Today’s review is about Alien, arguably the best blending of sci-fi and horror on film ever. It comes to us from Abed Gheith, a TV writer who most recently was a staff writer on the Rixty Minutes episode of Rick and Morty.
Okay, it’s 1979. Your best friend drags you to the movies. But, they get tied up with something or other, and can’t join you. You’re alone. But it’s okay, it’s a science fiction movie, how scary could it really be? What you are about to witness is a human experiment in outer space terror. Can you imagine walking out of that theater as the same person who went in? And the way it builds; at first, just your average space team, on a mission. Seems fine. But then, just when you think it can’t get any more boring (working in space) a few daring bravados decide to mess with nature. And we’re not talking eating poisonous mushrooms here. It’s more like the equivalent of what eating poisonous mushrooms in Hades must be like.
Alien is one of those movies that really scared me as a child. I watched it with my Mom. She told me seeing it in the theaters when she was younger was quite terrifying. That is true terror. Going into a movie not knowing what to expect, and to be psychologically terrified. Giving us nightmares, and haunting the imagination (day dreams). If you think about it, it’s really hard to make space scary. I mean very few of us have actually tried space exploration. How would an astronaut react to seeing Alien for the first time? I’m sure it’s the same way a surfer would feel going to see Jaws.

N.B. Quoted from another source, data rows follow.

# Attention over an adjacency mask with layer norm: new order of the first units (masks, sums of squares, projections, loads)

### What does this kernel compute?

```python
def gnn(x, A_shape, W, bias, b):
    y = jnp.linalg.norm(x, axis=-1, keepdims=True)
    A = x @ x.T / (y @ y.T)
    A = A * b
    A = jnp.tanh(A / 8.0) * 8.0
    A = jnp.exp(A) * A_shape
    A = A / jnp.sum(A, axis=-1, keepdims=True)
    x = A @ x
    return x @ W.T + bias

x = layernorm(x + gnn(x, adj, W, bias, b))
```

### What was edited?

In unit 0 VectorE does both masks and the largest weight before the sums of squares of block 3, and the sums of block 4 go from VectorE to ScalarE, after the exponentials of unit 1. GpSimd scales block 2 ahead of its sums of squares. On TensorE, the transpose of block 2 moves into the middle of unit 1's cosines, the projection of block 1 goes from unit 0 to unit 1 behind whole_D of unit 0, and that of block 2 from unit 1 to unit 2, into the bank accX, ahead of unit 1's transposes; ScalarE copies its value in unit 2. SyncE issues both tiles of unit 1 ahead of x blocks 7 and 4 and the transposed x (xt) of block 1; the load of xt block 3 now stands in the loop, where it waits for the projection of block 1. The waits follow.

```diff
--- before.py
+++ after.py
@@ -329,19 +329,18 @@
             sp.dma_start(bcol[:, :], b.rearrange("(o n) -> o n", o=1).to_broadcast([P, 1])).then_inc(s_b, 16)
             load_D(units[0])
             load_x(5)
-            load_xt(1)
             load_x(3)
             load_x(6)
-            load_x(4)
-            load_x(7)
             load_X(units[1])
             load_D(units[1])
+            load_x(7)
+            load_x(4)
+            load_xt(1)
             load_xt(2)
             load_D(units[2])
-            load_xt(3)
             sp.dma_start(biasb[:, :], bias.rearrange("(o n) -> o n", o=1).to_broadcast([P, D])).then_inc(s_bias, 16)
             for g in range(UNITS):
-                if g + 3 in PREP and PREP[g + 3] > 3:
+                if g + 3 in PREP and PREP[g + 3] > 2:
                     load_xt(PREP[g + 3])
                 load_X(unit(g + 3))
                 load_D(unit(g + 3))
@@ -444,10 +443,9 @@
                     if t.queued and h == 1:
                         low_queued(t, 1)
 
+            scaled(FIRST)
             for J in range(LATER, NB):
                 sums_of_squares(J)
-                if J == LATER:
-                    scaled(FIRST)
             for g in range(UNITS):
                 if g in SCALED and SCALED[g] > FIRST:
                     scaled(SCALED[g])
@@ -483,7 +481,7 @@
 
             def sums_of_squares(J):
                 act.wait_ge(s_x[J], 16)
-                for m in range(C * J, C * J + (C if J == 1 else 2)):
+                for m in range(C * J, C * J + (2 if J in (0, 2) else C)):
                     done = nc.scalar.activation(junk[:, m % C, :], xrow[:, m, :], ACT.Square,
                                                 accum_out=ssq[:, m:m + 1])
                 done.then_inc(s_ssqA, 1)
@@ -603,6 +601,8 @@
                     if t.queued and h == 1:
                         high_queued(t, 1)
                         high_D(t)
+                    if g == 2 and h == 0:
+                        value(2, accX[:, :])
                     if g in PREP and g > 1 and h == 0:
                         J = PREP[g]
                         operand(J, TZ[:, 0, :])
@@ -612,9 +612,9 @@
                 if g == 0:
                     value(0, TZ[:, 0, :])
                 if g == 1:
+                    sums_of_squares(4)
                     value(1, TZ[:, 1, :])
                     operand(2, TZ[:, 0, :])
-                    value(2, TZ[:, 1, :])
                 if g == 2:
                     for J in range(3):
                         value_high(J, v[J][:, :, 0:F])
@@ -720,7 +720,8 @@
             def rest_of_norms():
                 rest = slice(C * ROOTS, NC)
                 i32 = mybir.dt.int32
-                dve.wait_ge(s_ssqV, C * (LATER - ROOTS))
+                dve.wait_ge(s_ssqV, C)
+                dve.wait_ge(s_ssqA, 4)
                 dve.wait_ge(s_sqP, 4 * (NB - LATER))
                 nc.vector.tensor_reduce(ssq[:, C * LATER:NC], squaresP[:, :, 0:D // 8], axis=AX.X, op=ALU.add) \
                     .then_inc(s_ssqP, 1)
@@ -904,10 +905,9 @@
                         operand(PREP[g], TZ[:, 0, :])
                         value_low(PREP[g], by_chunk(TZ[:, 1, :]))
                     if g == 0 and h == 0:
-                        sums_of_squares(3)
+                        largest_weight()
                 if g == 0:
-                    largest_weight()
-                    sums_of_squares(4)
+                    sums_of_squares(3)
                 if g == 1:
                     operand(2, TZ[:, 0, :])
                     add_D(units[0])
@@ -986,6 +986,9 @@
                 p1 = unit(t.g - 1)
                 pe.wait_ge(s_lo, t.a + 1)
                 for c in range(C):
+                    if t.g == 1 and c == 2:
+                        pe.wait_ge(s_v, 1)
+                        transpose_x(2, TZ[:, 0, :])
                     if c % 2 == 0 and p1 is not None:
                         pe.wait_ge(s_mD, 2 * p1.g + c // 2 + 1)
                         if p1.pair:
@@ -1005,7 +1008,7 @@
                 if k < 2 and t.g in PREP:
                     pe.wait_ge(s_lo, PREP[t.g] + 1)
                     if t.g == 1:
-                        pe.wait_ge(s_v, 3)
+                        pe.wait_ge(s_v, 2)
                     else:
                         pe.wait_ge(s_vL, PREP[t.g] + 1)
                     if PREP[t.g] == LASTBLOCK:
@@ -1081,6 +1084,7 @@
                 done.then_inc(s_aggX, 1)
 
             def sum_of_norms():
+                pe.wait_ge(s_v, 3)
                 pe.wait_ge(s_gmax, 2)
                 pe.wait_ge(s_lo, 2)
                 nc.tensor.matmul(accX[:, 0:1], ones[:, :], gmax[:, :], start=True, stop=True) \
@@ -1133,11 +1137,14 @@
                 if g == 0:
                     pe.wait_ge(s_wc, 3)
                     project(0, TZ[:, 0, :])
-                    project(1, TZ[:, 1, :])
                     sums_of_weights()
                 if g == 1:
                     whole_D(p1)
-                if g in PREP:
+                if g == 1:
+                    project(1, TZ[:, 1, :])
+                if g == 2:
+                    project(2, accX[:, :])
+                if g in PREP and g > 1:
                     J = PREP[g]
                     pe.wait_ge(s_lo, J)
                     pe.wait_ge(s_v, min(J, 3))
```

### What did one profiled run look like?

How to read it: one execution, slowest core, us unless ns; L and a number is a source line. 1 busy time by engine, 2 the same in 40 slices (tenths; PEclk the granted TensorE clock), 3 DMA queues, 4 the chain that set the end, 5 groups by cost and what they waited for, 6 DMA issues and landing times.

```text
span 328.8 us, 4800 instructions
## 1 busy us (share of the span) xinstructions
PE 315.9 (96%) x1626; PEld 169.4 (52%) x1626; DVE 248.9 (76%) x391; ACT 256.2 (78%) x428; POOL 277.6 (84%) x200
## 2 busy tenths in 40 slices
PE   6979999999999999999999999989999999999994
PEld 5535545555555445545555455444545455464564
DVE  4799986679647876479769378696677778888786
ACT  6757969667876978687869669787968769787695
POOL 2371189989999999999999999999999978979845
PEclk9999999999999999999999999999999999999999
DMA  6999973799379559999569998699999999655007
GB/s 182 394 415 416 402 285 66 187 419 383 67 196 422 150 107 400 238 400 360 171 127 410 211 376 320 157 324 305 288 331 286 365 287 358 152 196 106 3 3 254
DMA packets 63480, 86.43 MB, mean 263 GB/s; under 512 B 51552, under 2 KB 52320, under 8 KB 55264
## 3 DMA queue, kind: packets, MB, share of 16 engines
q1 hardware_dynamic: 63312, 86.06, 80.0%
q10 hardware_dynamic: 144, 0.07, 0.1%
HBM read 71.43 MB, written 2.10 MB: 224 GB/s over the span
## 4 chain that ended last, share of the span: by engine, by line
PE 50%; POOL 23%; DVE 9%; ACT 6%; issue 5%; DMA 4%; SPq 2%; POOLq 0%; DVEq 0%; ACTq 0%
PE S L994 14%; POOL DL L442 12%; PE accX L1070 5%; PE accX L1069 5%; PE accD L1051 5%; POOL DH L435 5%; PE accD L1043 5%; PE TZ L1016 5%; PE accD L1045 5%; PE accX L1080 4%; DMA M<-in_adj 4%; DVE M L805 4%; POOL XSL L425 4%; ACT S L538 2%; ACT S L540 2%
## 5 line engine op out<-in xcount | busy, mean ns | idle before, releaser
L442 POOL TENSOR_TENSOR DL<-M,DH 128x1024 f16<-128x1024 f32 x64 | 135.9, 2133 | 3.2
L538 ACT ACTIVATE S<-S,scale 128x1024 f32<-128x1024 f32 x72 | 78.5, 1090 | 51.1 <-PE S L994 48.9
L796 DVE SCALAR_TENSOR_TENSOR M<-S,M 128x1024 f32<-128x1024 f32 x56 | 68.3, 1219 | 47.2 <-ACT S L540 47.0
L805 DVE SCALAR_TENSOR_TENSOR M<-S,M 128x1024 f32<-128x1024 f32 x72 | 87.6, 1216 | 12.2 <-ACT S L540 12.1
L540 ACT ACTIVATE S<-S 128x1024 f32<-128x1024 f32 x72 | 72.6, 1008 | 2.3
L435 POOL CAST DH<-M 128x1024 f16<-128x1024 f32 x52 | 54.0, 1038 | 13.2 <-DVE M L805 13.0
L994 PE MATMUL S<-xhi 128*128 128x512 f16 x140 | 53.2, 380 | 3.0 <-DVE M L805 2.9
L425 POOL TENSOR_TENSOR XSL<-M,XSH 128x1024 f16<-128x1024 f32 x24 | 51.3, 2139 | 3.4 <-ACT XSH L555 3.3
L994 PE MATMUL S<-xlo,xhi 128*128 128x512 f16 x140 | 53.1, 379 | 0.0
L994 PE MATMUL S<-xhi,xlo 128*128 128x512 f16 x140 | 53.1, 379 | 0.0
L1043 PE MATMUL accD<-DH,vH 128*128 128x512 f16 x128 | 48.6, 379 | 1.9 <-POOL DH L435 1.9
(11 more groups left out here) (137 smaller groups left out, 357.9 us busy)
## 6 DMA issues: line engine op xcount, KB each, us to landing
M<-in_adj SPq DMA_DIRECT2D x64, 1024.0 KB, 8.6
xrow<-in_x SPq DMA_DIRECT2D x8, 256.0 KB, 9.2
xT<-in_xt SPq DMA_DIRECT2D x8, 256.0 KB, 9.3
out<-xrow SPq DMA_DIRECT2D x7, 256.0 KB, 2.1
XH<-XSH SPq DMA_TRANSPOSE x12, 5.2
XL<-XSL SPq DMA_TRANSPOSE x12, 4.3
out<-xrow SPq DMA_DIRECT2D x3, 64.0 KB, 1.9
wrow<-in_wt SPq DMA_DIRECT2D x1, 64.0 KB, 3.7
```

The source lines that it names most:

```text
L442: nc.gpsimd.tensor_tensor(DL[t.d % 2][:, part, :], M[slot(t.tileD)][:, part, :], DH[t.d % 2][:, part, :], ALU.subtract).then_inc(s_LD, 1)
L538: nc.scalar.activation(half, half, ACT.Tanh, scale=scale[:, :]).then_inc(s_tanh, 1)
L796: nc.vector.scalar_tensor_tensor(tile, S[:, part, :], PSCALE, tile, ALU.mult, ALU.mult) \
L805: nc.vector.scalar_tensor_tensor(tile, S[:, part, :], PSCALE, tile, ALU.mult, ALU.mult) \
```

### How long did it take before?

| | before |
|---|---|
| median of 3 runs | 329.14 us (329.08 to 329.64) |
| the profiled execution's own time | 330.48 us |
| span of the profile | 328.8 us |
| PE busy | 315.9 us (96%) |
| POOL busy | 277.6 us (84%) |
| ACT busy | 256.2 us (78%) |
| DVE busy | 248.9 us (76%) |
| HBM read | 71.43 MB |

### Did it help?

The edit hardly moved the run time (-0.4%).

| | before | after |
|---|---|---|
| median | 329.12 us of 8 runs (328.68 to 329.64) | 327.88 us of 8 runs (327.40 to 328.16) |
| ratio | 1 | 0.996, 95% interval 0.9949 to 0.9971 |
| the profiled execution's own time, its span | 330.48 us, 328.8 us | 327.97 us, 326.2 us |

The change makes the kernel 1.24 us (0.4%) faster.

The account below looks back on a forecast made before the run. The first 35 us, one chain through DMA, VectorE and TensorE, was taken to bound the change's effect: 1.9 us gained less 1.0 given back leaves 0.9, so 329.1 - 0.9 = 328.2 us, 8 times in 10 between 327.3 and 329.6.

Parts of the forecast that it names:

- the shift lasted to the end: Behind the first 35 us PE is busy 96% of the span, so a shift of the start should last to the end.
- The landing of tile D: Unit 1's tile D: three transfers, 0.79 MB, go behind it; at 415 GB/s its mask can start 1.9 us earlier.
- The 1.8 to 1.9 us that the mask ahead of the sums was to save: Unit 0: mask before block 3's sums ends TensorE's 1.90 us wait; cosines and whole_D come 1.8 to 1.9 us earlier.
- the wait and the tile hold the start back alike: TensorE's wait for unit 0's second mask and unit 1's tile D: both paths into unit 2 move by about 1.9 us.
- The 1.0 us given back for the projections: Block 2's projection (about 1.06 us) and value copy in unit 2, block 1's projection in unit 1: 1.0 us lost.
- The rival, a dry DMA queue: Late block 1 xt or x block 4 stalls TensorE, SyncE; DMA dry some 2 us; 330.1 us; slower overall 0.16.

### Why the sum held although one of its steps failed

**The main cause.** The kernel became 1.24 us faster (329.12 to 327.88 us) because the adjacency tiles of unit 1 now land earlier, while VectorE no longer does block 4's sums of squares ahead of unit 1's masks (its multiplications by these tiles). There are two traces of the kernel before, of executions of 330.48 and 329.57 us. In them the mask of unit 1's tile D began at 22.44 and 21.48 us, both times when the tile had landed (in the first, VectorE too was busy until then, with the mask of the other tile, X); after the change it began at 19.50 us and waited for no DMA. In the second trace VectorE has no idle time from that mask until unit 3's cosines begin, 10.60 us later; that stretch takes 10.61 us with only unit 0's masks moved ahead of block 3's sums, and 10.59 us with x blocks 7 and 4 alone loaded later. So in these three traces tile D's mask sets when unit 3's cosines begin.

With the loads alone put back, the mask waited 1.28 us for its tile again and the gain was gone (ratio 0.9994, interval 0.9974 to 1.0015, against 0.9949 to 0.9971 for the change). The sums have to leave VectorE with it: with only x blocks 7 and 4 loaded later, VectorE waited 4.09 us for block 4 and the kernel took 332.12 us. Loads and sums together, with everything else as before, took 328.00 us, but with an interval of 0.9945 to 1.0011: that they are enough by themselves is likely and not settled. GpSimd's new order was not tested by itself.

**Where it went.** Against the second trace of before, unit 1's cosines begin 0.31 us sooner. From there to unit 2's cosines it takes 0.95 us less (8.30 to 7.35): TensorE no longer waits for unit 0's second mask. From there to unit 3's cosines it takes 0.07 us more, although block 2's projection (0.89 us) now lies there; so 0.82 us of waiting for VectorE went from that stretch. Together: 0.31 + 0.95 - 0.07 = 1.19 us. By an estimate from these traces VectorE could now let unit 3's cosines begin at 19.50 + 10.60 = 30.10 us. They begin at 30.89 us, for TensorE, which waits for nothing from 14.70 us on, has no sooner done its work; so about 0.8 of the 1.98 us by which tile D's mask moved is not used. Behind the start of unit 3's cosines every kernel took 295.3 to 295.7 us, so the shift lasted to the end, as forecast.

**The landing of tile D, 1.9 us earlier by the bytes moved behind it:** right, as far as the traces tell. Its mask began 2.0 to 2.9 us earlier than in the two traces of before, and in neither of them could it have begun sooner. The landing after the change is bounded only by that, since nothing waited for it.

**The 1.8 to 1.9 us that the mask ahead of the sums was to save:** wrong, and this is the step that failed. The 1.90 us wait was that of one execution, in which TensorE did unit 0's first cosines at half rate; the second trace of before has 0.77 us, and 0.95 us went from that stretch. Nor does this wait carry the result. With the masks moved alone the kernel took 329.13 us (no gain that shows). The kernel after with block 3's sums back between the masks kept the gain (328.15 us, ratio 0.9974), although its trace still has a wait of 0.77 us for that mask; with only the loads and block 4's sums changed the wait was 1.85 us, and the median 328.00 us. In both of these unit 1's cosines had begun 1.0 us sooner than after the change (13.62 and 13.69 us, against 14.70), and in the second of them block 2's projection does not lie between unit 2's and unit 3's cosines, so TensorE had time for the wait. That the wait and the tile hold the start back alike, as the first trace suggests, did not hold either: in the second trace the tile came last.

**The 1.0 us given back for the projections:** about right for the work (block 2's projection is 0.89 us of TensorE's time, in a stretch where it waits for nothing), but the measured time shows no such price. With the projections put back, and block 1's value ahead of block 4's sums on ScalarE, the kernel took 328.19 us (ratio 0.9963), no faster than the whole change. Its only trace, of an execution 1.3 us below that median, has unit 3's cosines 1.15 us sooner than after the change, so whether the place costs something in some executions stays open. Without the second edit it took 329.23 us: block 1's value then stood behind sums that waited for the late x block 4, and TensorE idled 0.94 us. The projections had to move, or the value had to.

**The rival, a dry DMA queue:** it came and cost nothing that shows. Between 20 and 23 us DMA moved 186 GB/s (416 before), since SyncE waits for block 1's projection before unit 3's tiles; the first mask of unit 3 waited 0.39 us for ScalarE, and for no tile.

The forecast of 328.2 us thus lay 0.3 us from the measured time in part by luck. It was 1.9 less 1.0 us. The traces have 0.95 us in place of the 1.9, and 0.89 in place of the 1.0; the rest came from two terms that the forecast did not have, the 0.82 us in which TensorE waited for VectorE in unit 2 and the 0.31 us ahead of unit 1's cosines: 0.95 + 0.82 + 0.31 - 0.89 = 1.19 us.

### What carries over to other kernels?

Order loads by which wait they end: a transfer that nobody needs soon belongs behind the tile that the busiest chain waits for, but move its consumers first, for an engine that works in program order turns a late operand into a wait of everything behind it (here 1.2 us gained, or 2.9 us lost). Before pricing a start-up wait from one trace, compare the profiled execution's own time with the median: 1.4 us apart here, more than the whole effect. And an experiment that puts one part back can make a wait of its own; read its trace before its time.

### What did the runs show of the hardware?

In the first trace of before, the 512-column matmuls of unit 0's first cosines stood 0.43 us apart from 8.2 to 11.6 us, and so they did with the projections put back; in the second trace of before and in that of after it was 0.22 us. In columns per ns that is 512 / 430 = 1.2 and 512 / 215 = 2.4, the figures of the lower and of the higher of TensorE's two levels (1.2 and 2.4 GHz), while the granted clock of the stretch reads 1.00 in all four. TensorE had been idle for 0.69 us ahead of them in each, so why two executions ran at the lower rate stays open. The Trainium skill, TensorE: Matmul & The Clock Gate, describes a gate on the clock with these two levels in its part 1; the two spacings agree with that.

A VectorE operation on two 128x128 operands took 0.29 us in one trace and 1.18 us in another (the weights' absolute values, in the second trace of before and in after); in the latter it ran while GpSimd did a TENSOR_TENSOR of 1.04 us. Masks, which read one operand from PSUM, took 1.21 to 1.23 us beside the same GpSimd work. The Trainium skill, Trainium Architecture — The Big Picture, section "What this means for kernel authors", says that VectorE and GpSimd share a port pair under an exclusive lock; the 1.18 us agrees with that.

Let’s get to the monster. And that’s one thing I think modern horror movies have lost. The classic scary guy; like Dracula, or Arrrrrrrhh from Frankenstein. A foe that you have to fight, and rather than a screamy/scaredy-cat girl running from the Freddy or the Jason, we have Ripley. She may be very afraid. But she’s a survivor, and this movie turns her into a bad ass. Much in the way that Ash changes from the loveable witty goofball into a problem solver with a chainsaw hand. There’s an unlikely hero, who must stand up to the overwhelming terror. And guess what? Everybody else is dead. She’s on her own. Which is why it’s best to see these kinds of movies alone. We must go along with Ripley into the very heart of fear. Most people think of it as science fiction, but to me, Alien is the best kind of horror. Facing the fear of the unknown, on your own.
And when you’re alone in space, no one can hear you scream, “Mommy.”